Tony Perkins, president of the conservative Family Research Council, said the service was shaping up to look more like a United Nations pep rally than a prayer service. “Three quarters of the American people identify as Christian and nearly a third of them are evangelical Christian,” he told Fox News. “And yet, there is not a single evangelical on the program.”

Noting that the event was drenched in political correctness, Perkins told Fox that it is “historically inaccurate that in times of need or mourning that Americans pray to the Hindu or Buddhist gods or the god of Islam. America is overtly a Christian nation that prays to the Judeo-Christian God — and specifically to Jesus Christ.”

Because everybody knows that in times of need, Episcopalians pray to Hindu and Buddhist gods, and to the god (note the lowercase “g”) of Islam, instead of praying to the Judeo-Christian God, specifically Jesus. And there aren’t any American Hindus, Buddhists, or Muslims either. We’re a Christian nation, and by that I mean that my religion is the only right one, and I’m the only one who should be allowed to hold a national prayer service.

Yeesh. I’m glad the National Cathedral was broad-minded enough to open up their prayer service to representatives of other faiths. Sadly, it seems like it’s easier to build bridges of harmony and friendship between liberal Christians and Hindus, Buddhists, and Muslims than it is to achieve tolerance and understanding within the Christian faith. Or at least, between conservative Christians and almost anybody else. Love, compassion, mercy, tolerance, and other such virtues should be common to all, but the soil in some places doesn’t seem to let such fruits flourish.

Wonder what Jesus would have to say about that?

 

Comments

  1. says

    ROFL! I’m just thinking about the type of service it would be if they invited the heads of every denomination in the United States.

    They wouldn’t fit in the National Cathedral. You’d need Nationals Park to fit them all. And that’s only if they invite one person from each congregation, not to mention the thousands of people who would also attend.

  2. fastlane says

    Hey, help me climb up on this cross…you there, hold these nails….

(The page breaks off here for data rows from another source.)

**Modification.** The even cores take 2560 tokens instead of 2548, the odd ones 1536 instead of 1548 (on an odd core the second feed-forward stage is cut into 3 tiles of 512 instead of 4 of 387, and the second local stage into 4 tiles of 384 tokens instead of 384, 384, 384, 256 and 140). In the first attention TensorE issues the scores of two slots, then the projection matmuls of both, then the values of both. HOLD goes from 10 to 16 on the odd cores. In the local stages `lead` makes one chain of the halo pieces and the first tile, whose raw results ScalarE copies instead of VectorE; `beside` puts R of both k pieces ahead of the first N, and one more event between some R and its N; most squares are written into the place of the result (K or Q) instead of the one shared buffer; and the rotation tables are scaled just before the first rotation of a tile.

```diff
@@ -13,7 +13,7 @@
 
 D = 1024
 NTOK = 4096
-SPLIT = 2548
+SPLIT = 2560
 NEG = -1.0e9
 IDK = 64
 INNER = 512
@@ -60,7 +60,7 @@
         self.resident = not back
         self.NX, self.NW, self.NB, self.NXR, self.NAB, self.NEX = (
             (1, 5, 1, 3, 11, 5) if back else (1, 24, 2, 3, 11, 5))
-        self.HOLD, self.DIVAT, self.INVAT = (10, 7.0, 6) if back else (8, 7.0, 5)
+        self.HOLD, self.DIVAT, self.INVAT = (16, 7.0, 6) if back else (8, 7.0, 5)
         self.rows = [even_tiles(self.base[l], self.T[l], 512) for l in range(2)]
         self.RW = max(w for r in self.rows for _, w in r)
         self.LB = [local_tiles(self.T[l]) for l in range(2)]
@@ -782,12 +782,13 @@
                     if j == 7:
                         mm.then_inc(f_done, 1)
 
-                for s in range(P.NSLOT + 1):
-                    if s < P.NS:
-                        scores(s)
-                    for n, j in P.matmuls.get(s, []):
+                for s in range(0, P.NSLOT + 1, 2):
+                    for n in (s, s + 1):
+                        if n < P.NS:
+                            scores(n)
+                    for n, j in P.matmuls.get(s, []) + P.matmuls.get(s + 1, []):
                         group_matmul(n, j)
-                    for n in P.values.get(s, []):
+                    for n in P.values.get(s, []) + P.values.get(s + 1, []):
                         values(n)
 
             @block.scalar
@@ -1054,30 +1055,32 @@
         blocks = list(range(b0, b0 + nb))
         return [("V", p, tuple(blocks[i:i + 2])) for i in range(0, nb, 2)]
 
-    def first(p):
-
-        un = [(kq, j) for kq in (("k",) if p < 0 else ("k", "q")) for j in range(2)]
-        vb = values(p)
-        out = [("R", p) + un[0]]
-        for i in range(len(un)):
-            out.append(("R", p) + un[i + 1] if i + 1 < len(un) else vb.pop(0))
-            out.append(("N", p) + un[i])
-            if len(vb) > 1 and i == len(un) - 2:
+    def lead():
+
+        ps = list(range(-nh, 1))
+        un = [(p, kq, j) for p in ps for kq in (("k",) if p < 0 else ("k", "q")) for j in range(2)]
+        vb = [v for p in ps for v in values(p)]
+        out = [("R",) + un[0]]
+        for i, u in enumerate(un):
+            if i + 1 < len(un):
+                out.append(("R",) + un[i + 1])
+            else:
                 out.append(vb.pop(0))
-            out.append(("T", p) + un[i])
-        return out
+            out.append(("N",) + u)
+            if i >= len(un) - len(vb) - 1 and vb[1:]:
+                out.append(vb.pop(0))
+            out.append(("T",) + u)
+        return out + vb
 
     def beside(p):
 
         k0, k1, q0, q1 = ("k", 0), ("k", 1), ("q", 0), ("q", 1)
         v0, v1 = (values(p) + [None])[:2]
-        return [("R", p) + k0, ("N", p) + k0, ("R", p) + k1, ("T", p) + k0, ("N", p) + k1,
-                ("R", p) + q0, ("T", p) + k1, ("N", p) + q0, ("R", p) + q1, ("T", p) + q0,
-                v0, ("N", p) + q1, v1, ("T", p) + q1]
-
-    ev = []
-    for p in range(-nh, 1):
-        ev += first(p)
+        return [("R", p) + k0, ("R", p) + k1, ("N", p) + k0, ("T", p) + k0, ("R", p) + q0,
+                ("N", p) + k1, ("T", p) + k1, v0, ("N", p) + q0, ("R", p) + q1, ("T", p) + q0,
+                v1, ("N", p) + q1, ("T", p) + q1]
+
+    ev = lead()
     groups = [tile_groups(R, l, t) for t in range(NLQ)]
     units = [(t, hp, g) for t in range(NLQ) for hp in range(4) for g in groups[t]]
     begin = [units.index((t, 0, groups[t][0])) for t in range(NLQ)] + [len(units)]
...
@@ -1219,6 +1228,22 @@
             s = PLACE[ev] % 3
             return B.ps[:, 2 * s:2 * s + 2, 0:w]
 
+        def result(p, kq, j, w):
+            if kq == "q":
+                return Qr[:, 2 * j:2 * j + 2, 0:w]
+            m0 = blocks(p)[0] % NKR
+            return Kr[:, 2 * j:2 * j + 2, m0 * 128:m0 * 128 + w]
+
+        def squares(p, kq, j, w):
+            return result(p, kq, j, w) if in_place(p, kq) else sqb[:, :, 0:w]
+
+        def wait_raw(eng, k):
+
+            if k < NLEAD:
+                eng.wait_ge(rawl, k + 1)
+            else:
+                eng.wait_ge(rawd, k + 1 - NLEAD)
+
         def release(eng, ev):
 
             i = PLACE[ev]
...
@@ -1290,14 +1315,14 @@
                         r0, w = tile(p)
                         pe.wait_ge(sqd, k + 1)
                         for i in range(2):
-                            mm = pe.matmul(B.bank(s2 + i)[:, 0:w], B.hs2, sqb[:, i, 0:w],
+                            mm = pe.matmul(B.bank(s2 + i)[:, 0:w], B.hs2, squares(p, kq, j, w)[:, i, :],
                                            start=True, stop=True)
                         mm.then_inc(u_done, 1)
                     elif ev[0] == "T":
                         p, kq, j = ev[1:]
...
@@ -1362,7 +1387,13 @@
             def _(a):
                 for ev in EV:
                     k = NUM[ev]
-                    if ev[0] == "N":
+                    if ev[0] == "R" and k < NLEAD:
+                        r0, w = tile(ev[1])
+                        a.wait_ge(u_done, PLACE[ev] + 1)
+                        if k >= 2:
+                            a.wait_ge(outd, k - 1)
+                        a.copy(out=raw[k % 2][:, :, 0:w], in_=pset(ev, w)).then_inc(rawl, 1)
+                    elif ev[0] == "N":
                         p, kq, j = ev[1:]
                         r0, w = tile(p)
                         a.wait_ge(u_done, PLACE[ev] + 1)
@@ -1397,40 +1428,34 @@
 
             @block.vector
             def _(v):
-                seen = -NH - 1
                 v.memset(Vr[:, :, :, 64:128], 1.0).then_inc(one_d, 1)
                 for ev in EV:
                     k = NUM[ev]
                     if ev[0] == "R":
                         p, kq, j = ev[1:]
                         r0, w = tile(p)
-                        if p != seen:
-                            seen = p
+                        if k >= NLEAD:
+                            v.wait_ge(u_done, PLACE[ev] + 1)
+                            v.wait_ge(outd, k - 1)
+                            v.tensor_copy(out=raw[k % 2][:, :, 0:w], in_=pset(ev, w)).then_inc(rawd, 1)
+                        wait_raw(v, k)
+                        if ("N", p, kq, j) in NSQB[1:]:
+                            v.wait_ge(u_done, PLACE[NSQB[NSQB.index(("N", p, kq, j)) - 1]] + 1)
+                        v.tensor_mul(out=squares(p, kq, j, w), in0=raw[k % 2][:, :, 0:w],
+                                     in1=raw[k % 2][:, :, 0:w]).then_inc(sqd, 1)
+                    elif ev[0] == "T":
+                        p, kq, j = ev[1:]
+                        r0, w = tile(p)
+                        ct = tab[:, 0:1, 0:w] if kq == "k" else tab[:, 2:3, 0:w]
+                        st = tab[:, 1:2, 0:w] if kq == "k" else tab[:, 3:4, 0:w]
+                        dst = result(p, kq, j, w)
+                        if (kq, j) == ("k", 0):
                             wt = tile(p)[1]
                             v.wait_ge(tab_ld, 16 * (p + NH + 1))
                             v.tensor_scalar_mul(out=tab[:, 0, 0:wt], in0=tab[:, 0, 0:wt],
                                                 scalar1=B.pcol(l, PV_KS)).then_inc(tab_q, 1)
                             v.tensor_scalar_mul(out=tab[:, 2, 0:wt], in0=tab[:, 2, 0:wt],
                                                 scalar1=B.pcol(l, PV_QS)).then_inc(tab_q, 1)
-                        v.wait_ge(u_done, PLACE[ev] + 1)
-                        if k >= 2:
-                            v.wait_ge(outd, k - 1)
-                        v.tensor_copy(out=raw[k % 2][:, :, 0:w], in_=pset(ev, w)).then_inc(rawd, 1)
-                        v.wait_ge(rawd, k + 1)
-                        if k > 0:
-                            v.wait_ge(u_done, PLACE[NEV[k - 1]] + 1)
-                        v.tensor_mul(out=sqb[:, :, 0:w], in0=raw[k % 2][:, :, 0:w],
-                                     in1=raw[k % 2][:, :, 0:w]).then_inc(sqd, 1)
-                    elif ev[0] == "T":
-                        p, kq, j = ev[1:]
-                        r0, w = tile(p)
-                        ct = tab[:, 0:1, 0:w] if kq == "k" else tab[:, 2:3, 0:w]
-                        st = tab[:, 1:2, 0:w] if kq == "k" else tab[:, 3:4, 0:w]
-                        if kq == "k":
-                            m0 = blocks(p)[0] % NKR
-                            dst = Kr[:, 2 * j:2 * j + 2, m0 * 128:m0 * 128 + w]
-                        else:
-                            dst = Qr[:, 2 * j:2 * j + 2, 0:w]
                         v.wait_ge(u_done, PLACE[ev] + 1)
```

    Noting that the event was drenched in political correctness, Perkins told Fox that it is “historically inaccurate that in times of need or mourning that Americans pray to the Hindu or Buddhist gods or the god of Islam. America is overtly a Christian nation that prays to the Judeo-Christian God — and specifically to Jesus Christ.”

    Hrm, it also isn’t historically accurate to let all those black-folk sully a good white church, but I suspect that while a lot of these guys might think that, they are at least prudent enough not to say it on national radio.